LRitzdorf commented 1 year ago

This is obviously your guys' repo, so I don't want to get in your way, but I do have a few thoughts with regard to unit tests and their relevance.

Also, should we move this discussion to an issue? It seems to be experiencing a fair bit of scope creep from the original PR.

tvannoy commented 1 year ago

What should be tested?

Just the functions in fp_conversion.h would be tested. As I said, we never wrote any tests for these; if we would have, we would've found this bug much sooner.

Certainly test code is most useful when

  1. you are first writing the code (test driven development)
  2. the underlying code changes frequently

Neither of those situations are true right now. However, I still prefer automated tests over manual testing because automated tests are reproducible and provide traceability that the code is actually correct. Writing software tests for this conversion code doesn't add much overhead; we don't even need to use a unit testing framework---a simple fp_conversion_test.c with a few functions would suffice. I think a simple unit test is preferable to needing a device driver, and possibly even an FPGA design with registers, just to test that the conversions work correctly. When a unit test will suffice, I'd prefer unit tests over integration tests.

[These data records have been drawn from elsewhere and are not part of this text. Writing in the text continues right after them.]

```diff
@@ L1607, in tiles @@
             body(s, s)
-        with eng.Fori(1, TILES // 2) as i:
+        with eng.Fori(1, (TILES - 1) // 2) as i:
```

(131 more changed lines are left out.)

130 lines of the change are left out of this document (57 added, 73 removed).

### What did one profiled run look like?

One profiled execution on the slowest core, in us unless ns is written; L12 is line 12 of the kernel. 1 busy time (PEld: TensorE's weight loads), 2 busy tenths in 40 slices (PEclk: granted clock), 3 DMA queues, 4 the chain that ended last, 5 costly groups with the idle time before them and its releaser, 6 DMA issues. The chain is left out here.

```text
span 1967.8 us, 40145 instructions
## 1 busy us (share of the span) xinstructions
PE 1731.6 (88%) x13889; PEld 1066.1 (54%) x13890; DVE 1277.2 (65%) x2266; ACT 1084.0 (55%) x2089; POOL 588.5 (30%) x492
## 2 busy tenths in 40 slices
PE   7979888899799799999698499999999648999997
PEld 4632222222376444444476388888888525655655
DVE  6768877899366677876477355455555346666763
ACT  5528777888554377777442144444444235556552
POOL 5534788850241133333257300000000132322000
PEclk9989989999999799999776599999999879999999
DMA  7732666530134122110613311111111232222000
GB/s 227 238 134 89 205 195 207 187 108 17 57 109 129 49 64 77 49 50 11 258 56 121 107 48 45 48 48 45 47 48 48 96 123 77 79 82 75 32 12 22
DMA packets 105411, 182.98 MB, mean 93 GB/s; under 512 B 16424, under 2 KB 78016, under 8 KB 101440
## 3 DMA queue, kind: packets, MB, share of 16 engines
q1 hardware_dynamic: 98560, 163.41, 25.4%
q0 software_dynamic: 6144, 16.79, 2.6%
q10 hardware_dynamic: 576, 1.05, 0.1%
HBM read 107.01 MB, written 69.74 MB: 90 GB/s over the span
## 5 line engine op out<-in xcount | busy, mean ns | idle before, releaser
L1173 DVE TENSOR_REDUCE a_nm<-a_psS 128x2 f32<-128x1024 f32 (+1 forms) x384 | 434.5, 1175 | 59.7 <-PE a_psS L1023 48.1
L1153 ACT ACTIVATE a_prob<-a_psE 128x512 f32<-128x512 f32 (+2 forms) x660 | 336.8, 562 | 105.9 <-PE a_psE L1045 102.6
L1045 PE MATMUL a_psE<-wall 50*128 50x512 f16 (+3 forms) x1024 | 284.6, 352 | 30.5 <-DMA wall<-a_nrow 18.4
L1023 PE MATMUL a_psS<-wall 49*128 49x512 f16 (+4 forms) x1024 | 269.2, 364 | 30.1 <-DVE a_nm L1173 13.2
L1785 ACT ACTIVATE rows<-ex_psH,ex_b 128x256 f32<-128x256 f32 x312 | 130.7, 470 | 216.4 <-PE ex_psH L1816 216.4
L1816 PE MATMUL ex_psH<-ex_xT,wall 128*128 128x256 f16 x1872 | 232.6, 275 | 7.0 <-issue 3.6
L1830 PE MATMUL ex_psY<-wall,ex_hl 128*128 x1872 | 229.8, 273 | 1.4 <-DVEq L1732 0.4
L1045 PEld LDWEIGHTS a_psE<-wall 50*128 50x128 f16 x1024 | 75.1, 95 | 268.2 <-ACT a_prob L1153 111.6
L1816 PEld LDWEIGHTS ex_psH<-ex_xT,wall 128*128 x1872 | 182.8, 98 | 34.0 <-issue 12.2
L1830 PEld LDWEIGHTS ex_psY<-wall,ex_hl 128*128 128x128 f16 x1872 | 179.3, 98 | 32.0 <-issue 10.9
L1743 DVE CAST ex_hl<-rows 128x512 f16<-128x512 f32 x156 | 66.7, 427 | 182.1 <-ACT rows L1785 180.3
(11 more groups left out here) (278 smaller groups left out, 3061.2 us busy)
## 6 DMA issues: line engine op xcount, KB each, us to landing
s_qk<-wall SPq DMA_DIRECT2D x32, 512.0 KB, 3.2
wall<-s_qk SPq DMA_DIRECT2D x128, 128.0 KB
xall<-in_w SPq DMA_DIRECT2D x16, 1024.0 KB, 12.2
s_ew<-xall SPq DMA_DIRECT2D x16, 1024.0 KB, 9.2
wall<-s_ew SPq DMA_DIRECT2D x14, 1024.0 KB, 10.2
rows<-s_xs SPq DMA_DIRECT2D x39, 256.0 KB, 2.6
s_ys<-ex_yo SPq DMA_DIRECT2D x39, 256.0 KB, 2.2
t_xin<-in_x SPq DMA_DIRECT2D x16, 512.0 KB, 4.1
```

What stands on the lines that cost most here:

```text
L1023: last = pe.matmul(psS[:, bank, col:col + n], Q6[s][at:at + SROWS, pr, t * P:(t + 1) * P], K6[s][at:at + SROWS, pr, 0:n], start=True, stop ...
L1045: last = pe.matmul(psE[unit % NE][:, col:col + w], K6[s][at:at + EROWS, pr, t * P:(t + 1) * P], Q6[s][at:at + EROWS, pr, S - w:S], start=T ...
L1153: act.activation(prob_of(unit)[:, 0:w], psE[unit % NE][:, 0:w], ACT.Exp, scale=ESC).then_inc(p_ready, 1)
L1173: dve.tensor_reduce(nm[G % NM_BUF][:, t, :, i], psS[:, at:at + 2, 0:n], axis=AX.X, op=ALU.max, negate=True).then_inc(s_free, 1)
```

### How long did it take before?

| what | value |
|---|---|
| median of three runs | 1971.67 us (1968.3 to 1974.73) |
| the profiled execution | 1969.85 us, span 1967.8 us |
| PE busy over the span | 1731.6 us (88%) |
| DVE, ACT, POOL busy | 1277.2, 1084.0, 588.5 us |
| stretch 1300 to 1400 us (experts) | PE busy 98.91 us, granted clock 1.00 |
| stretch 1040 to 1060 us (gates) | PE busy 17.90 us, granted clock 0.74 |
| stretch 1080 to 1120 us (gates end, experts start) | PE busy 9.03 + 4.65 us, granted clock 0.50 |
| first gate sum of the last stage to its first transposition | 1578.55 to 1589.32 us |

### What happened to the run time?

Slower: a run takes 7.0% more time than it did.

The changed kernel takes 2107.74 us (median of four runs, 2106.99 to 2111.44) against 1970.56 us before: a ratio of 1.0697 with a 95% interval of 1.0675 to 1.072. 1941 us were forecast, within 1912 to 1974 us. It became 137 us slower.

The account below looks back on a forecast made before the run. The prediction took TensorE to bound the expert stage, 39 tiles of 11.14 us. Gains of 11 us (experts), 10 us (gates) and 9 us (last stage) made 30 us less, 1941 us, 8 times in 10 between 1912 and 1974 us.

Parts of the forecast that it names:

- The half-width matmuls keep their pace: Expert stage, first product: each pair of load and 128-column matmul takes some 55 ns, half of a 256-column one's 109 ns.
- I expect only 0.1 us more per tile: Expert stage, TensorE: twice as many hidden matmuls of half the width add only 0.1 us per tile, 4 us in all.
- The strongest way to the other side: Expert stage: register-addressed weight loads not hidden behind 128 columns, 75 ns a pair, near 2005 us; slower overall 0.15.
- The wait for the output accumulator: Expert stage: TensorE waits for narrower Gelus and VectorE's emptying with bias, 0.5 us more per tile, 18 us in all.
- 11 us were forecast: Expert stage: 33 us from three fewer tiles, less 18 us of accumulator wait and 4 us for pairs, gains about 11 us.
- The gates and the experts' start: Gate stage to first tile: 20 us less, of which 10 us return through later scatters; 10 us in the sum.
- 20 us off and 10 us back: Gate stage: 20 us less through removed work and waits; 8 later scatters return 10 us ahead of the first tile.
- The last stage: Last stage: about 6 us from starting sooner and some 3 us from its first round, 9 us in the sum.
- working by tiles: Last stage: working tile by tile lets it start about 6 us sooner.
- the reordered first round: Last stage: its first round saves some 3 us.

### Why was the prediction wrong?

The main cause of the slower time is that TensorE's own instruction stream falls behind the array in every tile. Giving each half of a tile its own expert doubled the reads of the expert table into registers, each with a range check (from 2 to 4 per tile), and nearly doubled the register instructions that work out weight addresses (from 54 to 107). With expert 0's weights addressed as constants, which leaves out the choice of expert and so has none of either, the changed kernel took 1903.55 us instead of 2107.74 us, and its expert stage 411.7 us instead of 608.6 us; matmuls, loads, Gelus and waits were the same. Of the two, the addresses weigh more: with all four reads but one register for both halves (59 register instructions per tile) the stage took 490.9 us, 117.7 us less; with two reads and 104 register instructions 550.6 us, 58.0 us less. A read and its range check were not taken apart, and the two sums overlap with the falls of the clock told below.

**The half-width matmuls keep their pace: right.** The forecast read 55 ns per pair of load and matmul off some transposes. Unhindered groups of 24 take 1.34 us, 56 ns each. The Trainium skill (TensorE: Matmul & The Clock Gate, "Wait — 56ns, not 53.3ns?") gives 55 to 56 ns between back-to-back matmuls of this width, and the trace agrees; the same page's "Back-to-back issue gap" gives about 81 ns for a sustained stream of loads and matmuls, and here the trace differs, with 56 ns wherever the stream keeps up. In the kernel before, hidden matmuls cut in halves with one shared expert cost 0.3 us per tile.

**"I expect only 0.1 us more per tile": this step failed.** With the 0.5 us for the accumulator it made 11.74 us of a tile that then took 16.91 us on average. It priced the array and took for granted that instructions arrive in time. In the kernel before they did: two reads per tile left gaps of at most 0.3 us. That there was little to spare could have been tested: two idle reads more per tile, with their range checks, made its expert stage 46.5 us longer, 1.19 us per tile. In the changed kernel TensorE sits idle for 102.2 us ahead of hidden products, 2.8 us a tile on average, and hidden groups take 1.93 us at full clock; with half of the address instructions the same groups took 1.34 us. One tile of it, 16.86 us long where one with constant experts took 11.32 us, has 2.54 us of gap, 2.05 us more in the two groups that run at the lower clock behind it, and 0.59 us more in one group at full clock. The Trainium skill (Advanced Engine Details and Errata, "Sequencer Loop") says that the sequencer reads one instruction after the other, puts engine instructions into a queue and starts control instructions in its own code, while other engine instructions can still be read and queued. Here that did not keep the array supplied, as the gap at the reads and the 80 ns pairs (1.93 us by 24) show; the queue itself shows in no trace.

But, the presence of other files that they don't recognize might be confusing, especially if they try to consult those files for additional assignment context.

Excuse me if I'm wrong, but I don't think fp_conversions.h is linked or mentioned anywhere in the textbook as far as I remember. If there indeed is no link or mention of fp_conversions.h in the textbook, and we never require using it, then fp_conversions.h is an extra file that might be confusing to students.

How did you find fp_conversions.h? I know it's commented out in the driver source code, so perhaps that is how. If it is in the textbook, then my bad---please point me to the relevant page if that's the case.

If it's not in the textbook, and we never use it, then perhaps we should simply remove the file. I agree that extra, unused files, can be confusing.

LRitzdorf commented 1 year ago

It was uploaded by @rksnider in 0894c4c379aacc325d9745556d707282b9042782 — not sure where he normally keeps it. It came up during a discussion after class, and is not linked in the textbook (that I know of).